Madame la présidente, messieurs les ministres, mes chers collègues, ce collectif est pour le Gouvernement une sorte de quadrature du cercle, dont la résolution est de plus en plus improbable. Le président de la commission des finances, Gilles Carrez, Valérie Pécresse et Éric Woerth l’ont parfaitement démontré.
Je focaliserai mon intervention sur le sort réservé au budget de la défense, qui paie une fois encore un lourd tribut à l’objectif de redressement des finances publiques.
Nos débats doivent être l’occasion d’éclairer la situation réelle de ce budget stratégique, à propos duquel l’exécutif dit, depuis plusieurs mois, tout et son contraire. Il nous faut aujourd’hui obtenir des réponses claires sur la réalisation de la loi de programmation militaire votée en décembre dernier et malheureusement déjà remise en cause. C’est, me semble-t-il, le minimum que le Gouvernement doive aux parlementaires, bien sûr, mais, surtout, aux armées, et en particulier à celles et ceux qui sont engagés sur de nombreux théâtres d’opérations.

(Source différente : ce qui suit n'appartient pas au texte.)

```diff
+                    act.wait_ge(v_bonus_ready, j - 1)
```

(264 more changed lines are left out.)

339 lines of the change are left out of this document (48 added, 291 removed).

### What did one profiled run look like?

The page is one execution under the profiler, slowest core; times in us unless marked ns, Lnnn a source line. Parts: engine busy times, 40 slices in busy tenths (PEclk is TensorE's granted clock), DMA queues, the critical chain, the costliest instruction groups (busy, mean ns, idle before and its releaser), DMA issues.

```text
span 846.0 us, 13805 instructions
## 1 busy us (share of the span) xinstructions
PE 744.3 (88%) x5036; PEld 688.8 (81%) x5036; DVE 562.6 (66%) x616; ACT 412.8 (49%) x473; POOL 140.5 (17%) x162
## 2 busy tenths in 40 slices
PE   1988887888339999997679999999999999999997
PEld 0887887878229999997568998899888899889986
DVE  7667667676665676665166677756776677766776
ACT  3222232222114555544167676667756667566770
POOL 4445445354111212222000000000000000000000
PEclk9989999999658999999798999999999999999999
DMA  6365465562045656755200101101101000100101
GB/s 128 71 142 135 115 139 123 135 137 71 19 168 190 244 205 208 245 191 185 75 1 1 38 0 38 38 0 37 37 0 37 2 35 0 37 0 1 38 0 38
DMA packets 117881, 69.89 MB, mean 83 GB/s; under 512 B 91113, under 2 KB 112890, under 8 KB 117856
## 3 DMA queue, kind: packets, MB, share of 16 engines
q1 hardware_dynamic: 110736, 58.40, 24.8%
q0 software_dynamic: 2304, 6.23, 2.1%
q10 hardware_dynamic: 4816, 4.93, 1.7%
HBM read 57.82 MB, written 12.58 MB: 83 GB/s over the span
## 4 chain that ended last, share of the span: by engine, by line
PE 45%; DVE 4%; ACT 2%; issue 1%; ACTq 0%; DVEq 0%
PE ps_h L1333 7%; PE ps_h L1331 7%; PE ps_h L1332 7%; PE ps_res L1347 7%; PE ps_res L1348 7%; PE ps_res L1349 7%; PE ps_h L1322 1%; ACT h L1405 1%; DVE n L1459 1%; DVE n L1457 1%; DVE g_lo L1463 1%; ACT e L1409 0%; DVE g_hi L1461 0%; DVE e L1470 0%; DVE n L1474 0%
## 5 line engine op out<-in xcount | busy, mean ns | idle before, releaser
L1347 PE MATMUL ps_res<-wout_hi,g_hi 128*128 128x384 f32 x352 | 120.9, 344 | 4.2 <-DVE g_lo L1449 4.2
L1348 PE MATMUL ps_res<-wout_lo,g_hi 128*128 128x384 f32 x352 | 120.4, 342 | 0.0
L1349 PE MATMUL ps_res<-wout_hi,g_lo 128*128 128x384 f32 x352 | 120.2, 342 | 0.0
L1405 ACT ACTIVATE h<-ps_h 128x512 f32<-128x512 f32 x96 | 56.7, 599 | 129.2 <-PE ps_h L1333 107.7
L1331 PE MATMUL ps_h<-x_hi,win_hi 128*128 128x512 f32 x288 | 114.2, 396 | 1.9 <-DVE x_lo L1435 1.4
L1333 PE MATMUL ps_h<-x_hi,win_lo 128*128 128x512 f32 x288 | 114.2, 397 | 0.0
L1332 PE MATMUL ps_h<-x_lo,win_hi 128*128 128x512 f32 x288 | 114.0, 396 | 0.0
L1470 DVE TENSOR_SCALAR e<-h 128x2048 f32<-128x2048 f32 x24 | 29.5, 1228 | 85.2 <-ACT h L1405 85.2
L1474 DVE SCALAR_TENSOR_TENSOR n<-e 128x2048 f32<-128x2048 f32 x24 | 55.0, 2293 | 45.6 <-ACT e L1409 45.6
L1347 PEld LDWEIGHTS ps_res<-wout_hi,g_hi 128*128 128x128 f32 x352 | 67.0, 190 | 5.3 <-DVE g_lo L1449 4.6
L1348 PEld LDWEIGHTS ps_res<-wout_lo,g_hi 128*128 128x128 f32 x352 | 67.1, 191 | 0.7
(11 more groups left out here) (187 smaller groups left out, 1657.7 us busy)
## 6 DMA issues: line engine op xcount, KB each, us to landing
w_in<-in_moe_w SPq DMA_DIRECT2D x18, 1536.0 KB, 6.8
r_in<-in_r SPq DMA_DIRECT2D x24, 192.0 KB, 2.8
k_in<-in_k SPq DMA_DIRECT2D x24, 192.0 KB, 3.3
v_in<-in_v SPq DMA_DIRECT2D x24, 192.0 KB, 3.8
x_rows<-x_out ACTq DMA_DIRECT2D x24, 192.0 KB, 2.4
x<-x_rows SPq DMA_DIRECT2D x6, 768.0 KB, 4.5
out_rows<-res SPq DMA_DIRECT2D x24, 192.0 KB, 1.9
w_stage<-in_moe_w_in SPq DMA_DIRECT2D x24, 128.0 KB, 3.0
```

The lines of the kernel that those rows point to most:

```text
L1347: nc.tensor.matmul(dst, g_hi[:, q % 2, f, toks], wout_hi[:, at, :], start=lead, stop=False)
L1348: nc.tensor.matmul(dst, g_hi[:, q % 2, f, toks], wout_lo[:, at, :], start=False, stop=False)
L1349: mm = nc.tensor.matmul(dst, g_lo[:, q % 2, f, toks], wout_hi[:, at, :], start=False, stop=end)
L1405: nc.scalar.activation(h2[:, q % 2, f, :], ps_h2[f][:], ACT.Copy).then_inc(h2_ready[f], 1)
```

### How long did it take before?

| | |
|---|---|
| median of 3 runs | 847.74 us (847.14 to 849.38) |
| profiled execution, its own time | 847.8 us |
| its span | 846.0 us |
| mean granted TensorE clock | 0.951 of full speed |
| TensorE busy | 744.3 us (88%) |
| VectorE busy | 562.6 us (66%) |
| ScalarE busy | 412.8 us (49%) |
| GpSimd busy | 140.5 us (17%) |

En première analyse, ce collectif prévoit 350 millions d’euros d’annulations de crédits, partiellement compensées par des ouvertures de crédits à hauteur d’environ 250 millions. Si l’on s’en tient à ces chiffres, le manque à gagner pour nos armées serait donc de 100 millions.
Cette réduction n’est pas anodine dans un contexte où chaque euro compte ; elle n’est pas non plus anecdotique, le Président de la République ayant plusieurs fois réitéré son engagement de respecter intégralement la loi de programmation militaire, mais le diable, comme souvent, se cache dans les détails et, derrière l’habile jeu d’écritures auquel se sont livrés les fonctionnaires de Bercy, apparaît une ponction nettement plus substantielle effectuée sur le budget de la défense. Le présent collectif appelle donc un certain nombre d’observations et de questions.
Je souhaiterais tout d’abord évoquer les points relevés par notre collègue Valérie Rabault dans son rapport, et m’associer ainsi à ses inquiétudes quant aux modalités de compensation partielle des annulations de crédits.
Le redéploiement de ressources issues du programme d’investissements d’avenir, en remplacement de crédits budgétaires annulés, ne sera pas sans conséquences sur l’exécution du budget 2014. L’augmentation de la part des ressources exceptionnelles, désormais supérieure à 3 % sur le périmètre de la LPM, fragilise de fait le budget de la défense. Je déplore à cet égard que l’incertitude prenne de plus en plus de place dans un secteur qui ne souffre ni l’imprévision, ni l’aléa, en particulier pour les prochains exercices budgétaires.
Dans le prolongement de cette première remarque, je demande que nous soyons totalement informés des actions touchées par l’annulation de 198 millions d’euros de crédits, dont 110 millions non encore mis en réserve, sur le programme 146 « Équipement des forces ».
Dans le rapport de Mme Rabault, nos collègues auront pu comme moi relever également une crainte à peine voilée quant à la survenance de la deuxième tranche de 250 millions d’euros attendue avant la fin 2014 au titre de la clause de compensation. Je ne peux là encore qu’abonder dans le sens de la rapporteure générale et demander un engagement concret du Gouvernement sur cette somme complémentaire.
J’en viens à des questions qui ne recouvrent pas directement le périmètre de ce collectif mais qui, néanmoins, impacteront le budget de la défense.
Tout d’abord, nous nous souvenons que, démontrant sa parfaite maîtrise de la rhétorique du « oui mais », le Président de la République, tout en confirmant son engagement d’exécuter intégralement la LPM, vous a demandé, messieurs les ministres, ainsi qu’au ministre de la défense, de faire des propositions d’ici à la fin du mois de juin pour améliorer les conditions de gestion des matériels et projets, autrement dit, faire de nouvelles économies sur le budget des armées.
Nous sommes le 23 juin, au début de l’examen de ce collectif et, pour l’instant, nous n’avons aucune nouvelle de ces propositions, d’où ma question : pouvez-vous nous dire si nous devons nous attendre à des amendements en cours de débats ou à de nouvelles annulations de crédits hors collectif dans les prochains mois ?
Enfin, je ne peux clore cette intervention sans avoir interrogé le Gouvernement sur le devenir de 400 millions d’euros dus au titre du programme d’investissements d’avenir et qui semblent avoir été aspirés dans une sorte de triangle des Bermudes budgétaire. Je me contenterai à cet égard de citer la Cour des comptes, en page 205 de son rapport de mai dernier consacré au budget 2013 : « Les crédits de la mission "Défense" pour 2014 ont été amputés de 400 millions d’euros pour financer des dépenses de 2013 : des crédits du programme d’investissements d’avenir de la LFI 2014 ont en effet été utilisés en janvier 2014 pour payer une fraction de la subvention du CEA au titre de 2013. » Et la Cour de conclure : « Si cette opération a permis de diminuer les restes à payer de la mission, elle a réduit d’autant les crédits disponibles pour l’exercice 2014. »
À ce jour, je ne suis pas parvenu à obtenir la moindre explication sur cette manoeuvre budgétaire qui confine à la cavalerie pure et simple. En tout état de cause, si cette consommation était avérée, et non compensée, cela signifierait que le budget de la défense souffre à l’heure actuelle d’un retard d’un demi-milliard d’euros par rapport à la loi de finances initiale.
Sur l’ensemble de ces points, je ne doute pas, monsieur le ministre, monsieur le secrétaire d’État, que vous aurez à coeur de nous apporter des réponses précises.